A fraca luz à frente parou, e Perrin puxou a rédea bem no meio do que parecia uma antiga ponte de pedra subindo em arco em meio à escuridão total e completa, antiga por conta das fendas nas laterais, dos buracos e crateras rasas que pontilhavam o chão gasto. Ela devia ter aguentado firme por quase três mil anos, mas parecia prestes a desabar. Talvez caísse naquele exato instante.
O cavalo de carga correu atrás de Galope: os animais relincharam uns para os outros e reviraram os olhos, inquietos, para a escuridão ao redor. Perrin sabia como os cavalos se sentiam. A companhia de mais algumas pessoas aliviaria um pouco o peso daquela noite sem fim. Mesmo assim, nem se estivesse sozinho teria se aproximado das lanternas à frente. Não arriscaria repetir o ocorrido na primeira Ilha, logo depois de adentrar o Portal dos Caminhos em Tear. Coçou a barba cacheada, irritado. Não sabia ao certo o que esperar, mas não…
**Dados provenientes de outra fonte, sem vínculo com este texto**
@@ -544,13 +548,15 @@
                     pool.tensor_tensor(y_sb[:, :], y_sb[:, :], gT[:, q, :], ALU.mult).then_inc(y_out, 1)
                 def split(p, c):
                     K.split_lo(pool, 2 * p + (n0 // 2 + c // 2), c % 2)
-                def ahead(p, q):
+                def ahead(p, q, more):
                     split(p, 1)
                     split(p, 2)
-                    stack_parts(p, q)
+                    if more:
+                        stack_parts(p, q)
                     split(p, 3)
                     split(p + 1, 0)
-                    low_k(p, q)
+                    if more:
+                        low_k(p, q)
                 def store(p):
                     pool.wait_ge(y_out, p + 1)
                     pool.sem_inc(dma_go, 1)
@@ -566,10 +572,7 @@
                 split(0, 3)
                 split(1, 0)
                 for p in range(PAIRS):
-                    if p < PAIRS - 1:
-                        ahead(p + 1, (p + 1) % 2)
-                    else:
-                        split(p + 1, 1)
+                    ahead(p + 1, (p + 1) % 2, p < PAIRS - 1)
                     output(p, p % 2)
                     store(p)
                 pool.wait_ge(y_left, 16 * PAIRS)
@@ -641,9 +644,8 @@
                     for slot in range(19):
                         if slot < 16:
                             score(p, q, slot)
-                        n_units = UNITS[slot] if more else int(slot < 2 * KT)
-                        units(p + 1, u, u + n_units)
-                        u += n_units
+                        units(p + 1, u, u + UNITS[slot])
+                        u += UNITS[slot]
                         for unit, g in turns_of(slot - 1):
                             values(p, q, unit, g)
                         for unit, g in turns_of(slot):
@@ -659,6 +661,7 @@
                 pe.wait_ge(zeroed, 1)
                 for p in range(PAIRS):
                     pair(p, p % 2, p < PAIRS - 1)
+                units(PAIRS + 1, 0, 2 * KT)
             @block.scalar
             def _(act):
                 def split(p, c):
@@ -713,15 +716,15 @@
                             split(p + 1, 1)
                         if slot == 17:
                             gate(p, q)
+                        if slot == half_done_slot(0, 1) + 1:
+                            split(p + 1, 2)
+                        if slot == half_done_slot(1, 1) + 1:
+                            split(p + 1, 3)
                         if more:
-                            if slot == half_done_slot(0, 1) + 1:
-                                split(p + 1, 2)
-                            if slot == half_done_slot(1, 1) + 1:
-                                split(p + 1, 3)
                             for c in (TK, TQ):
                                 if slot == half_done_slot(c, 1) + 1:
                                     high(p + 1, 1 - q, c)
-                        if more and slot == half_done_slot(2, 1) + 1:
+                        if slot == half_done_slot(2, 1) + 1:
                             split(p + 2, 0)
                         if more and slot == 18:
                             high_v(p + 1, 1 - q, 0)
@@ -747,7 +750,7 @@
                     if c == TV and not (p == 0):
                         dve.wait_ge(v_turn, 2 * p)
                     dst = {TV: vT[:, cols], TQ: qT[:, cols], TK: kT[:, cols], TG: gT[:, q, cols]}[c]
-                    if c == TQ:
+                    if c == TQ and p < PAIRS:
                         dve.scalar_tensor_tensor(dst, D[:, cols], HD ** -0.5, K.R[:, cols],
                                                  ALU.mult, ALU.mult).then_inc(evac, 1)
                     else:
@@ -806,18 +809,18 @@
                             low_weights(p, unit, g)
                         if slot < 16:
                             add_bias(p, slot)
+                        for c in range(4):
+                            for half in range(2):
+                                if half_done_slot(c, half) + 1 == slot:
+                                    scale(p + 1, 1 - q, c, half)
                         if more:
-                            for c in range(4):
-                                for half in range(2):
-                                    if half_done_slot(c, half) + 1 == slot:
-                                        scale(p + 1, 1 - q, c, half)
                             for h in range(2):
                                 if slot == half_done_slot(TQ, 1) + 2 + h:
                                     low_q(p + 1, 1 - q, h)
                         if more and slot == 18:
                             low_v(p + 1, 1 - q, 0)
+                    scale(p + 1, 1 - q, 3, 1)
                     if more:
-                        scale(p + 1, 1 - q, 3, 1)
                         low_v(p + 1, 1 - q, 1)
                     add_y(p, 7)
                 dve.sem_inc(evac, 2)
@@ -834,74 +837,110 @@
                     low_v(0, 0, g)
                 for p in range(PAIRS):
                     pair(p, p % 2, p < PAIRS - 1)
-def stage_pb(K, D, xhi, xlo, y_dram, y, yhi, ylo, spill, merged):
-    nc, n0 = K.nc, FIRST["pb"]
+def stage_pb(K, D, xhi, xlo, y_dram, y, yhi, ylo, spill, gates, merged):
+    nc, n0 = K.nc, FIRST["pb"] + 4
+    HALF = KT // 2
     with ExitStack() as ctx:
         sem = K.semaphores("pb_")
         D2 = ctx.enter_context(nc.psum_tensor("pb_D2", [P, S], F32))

O lampião pendurado à haste balançou quando ele desceu da sela e conduziu Galope e o cavalo de carga ao Guia, uma tábua alta de pedra branca coberta de riscos prateados que lembravam vagamente vinhas e folhas, todas esburacadas como se tivessem sido corroídas por ácido. Não conseguiu ler, naturalmente — Loial tinha de fazer isso, era uma inscrição Ogier — e depois de um momento ficou caminhando ao redor, analisando a Ilha. Era igual às outras que vira, com um muro de pedras brancas na altura de seu peitoral decorado com um padrão intrincado de curvas e círculos simples encaixados. Aqui e ali, pontes perfuravam o muro, perpassando a escuridão, e rampas sem gradil corriam para cima ou para baixo sem que ele pudesse ver o que as sustentava. Havia rachaduras por todos os lados, buracos desiguais e crateras rasas, como se a pedra estivesse apodrecendo. O movimento dos cavalos produziu um som arranhado de pedra se soltando por baixo dos cascos. Gaul espiou a escuridão sem aparentar aflição, mas, por outro lado, não sabia o que poderia haver por ali. Perrin sabia, e muito bem.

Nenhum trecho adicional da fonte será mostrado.